The bank's second-quarter group net profit dropped to 275 million euros ($340 million), missing analysts' forecasts of 388 million as retail and investment banking revenues slumped and provisions for bad shipping loans spiked. It warned that second-half profits would be lower still.

"The greatest downside risk remains an uncertainty shock from an escalation of the sovereign debt crisis - i.e. the collapse of the monetary union," Commerzbank said in its quarterly report, adding it thought that risk was higher now than in autumn last year.

Against this background, Commerzbank expects the net profit in the second half of the year to be "significantly below" the net profit of the first six months, said Chief Financial Officer Stephan Engels, adding it was becoming tougher to pay a dividend for 2013. The bank has no plans to pay a dividend for 2012.

After pulling back from shipping finance, commercial real estate and public sector lending, Commerzbank now says it will overhaul its retail branch network as economic pressures mean clients are steering clear of higher margin services.

Germany's retail banking market is highly competitive and industry experts say that Commerzbank - which bought rival Dresdner bank in 2008 - still has not focused enough on costs cuts and could easily slash another 20 percent of staff.

Commerzbank said it would present a new strategy on Nov. 8. In the first half of the year it focused on fulfilling new capital rules, designed to help the financial sector weather the euro zone storm.

The bank, which received an 18 billion-euro bailout in the wake of the financial crisis and collapse of Lehman Brothers, has spent years restructuring as Greek debt writedowns and a slowing euro zone economy hurt its efforts to get back on its feet and build capital to meet new European rules.

The Frankfurt-based lender was found to have a 5.3 billion-euro capital shortfall by the European Banking Authority in late 2011, but on Thursday said it had exceeded the requirement by 2.8 billion euros.

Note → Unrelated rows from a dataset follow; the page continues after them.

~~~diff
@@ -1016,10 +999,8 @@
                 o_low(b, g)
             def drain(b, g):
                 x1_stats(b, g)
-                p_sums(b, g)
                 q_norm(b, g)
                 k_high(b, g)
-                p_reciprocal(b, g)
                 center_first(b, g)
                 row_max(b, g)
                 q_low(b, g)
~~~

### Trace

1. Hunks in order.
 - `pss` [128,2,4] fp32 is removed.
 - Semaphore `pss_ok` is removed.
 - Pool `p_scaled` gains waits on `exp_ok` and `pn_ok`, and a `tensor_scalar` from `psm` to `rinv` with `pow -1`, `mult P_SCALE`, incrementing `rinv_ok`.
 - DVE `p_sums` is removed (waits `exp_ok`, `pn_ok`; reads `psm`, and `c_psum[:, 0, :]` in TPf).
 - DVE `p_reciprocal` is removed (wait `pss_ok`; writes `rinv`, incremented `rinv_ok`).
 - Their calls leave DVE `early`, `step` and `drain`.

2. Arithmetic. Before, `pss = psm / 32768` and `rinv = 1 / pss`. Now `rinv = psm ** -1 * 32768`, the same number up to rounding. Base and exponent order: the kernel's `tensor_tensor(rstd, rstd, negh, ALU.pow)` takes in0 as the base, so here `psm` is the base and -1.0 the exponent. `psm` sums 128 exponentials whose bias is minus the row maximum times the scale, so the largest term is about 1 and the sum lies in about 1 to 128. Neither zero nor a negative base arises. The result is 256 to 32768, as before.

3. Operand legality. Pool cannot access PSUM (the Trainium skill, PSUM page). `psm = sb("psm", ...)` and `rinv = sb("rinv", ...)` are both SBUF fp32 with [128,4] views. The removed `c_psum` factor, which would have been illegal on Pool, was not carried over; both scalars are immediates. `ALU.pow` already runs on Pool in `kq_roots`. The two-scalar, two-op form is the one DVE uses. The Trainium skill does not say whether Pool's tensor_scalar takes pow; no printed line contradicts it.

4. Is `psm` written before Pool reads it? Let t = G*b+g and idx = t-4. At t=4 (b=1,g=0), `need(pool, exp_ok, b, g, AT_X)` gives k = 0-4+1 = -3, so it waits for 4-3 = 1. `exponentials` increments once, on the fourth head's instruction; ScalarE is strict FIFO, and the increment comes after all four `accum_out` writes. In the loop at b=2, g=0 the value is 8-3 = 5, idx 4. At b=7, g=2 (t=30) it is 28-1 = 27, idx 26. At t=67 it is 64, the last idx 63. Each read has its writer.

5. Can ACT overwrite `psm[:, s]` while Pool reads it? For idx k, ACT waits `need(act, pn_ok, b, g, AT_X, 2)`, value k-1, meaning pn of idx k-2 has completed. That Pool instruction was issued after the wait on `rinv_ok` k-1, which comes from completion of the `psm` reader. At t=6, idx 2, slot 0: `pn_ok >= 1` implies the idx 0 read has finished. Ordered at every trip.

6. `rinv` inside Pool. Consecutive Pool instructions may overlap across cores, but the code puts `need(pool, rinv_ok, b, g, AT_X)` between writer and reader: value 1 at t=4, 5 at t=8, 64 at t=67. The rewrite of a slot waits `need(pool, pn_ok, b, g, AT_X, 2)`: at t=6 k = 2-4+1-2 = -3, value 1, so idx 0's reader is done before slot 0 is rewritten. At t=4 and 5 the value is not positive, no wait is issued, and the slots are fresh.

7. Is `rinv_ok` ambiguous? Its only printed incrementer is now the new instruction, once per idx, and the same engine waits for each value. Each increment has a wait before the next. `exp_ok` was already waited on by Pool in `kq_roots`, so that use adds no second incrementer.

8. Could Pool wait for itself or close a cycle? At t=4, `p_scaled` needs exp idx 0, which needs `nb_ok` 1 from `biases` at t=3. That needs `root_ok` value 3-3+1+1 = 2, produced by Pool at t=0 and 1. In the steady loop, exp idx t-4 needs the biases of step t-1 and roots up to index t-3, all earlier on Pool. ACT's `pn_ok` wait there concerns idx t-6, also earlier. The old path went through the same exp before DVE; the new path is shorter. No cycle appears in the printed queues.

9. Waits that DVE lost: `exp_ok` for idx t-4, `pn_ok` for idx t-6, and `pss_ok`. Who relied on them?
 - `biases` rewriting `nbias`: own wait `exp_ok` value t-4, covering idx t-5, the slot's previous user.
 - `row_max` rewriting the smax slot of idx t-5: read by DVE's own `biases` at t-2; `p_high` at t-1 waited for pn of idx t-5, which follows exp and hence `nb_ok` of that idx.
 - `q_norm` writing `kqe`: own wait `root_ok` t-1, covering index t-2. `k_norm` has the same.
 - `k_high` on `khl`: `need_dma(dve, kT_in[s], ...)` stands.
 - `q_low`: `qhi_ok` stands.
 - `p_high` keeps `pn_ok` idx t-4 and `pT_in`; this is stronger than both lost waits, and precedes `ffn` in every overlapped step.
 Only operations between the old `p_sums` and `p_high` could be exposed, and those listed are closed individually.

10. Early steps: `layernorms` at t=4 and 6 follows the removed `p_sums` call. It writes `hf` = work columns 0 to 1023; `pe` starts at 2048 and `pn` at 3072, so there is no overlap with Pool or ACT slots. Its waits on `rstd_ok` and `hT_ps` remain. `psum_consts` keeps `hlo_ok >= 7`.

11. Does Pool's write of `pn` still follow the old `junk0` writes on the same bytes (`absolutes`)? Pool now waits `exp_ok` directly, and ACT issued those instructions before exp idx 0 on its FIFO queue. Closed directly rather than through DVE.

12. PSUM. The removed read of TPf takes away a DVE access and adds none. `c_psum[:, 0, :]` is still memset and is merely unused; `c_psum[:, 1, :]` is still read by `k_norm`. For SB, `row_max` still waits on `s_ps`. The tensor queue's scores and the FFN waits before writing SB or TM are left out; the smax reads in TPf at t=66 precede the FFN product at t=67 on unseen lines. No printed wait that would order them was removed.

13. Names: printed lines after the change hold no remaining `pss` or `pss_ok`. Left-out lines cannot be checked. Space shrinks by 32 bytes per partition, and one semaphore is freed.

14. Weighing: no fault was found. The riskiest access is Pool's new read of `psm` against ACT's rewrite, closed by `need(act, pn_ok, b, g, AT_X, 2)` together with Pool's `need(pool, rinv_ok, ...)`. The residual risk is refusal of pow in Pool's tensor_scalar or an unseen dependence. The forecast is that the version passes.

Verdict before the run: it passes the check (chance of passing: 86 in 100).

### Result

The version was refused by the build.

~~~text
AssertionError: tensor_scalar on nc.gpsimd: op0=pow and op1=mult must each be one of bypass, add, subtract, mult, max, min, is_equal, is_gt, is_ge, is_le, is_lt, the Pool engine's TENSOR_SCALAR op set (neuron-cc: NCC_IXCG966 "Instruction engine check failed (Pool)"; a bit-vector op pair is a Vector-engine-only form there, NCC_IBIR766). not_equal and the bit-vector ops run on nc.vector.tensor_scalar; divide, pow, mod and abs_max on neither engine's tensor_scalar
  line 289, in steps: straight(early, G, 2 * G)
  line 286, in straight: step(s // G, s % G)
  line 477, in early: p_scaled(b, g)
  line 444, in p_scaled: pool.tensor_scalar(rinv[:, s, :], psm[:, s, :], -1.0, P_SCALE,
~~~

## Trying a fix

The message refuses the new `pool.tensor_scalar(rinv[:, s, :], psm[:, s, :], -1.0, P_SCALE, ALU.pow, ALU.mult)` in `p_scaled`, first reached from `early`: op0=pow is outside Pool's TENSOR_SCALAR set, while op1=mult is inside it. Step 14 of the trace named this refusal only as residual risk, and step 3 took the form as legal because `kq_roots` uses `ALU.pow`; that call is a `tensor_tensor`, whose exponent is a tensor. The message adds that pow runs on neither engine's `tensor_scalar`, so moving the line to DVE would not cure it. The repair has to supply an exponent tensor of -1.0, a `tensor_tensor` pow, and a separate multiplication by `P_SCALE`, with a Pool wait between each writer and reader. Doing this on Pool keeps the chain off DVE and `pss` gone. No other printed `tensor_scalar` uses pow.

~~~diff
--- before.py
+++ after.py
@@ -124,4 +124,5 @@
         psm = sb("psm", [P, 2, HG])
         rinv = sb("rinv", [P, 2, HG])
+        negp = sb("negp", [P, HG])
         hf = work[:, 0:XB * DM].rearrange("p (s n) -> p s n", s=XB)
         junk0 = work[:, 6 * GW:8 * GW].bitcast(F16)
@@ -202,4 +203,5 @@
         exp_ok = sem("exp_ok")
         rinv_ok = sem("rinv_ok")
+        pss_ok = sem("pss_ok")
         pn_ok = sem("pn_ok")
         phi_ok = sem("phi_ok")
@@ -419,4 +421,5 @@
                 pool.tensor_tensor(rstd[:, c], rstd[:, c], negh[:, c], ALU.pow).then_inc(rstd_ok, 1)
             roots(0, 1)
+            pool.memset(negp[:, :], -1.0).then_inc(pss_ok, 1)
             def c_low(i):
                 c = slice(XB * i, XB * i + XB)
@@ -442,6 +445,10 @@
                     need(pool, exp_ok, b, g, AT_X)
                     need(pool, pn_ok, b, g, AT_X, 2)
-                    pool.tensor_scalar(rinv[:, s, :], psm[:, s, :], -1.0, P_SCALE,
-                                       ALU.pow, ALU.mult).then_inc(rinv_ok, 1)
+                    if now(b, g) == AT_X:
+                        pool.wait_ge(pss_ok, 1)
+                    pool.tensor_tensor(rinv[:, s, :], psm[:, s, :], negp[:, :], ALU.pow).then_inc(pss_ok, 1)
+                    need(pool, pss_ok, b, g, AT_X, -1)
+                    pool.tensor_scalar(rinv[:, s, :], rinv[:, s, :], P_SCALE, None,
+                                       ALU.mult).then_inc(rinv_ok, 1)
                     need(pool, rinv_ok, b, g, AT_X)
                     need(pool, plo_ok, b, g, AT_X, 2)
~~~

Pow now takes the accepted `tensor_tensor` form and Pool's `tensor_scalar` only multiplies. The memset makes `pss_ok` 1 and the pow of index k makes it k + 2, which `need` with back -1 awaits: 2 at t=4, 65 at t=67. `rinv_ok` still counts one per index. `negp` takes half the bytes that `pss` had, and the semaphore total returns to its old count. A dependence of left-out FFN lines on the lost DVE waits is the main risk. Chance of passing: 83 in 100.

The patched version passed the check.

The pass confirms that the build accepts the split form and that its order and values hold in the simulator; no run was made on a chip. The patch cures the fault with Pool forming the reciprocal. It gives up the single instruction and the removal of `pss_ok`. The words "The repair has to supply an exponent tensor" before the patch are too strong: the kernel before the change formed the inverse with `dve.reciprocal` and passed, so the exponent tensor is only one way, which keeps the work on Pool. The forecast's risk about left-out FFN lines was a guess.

However, the process of reaching that level required the bank to slash 30 billion euros in risky assets from its balance sheet, drop its 2012 profit targets, postpone dividend payments and limit new business to clients in Germany and Poland

The euro zone debt crisis and weak economy have hit banks across Europe, with lenders including Deutsche Bank, Switzerland's UBS and Spain's BBVA as well as France' BNP and SocGen reporting dismal second-quarter earnings.

At the end of the second quarter Commerzbank's core tier one ratio, a measure of a bank's security relating to the amount of capital it holds, stood at a solid 12.2 percent, with capital levels exceeding standards set out by the European Banking Authority by 2.8 billion euros at the end of June.

Nomura banking analyst Omar Keenan said that Commerzbank was continuing to outperform on capital but would likely see its revenue remain under pressure given the current environment.

"Loan loss provisions show that while commercial real estate might have improved, shipping losses seem to have increased," he said.

Provisions for bad loans in its 17 billion euro shipping portfolio spiked and Commerzbank warned of more to come.

"We expect impairments (in ship financing) in 2012 that will exceed those of 2011," it said.

Commerzbank said it expects its cost base to rise in the second half of the year with its target for loan loss provisions of 1.7 billion euros becoming increasingly hard to achieve.

In its private customers unit, operating profit slumped 82 percent as cost cuts could not compensate for weaker revenues from low interest rates and as clients placed fewer securities trading orders.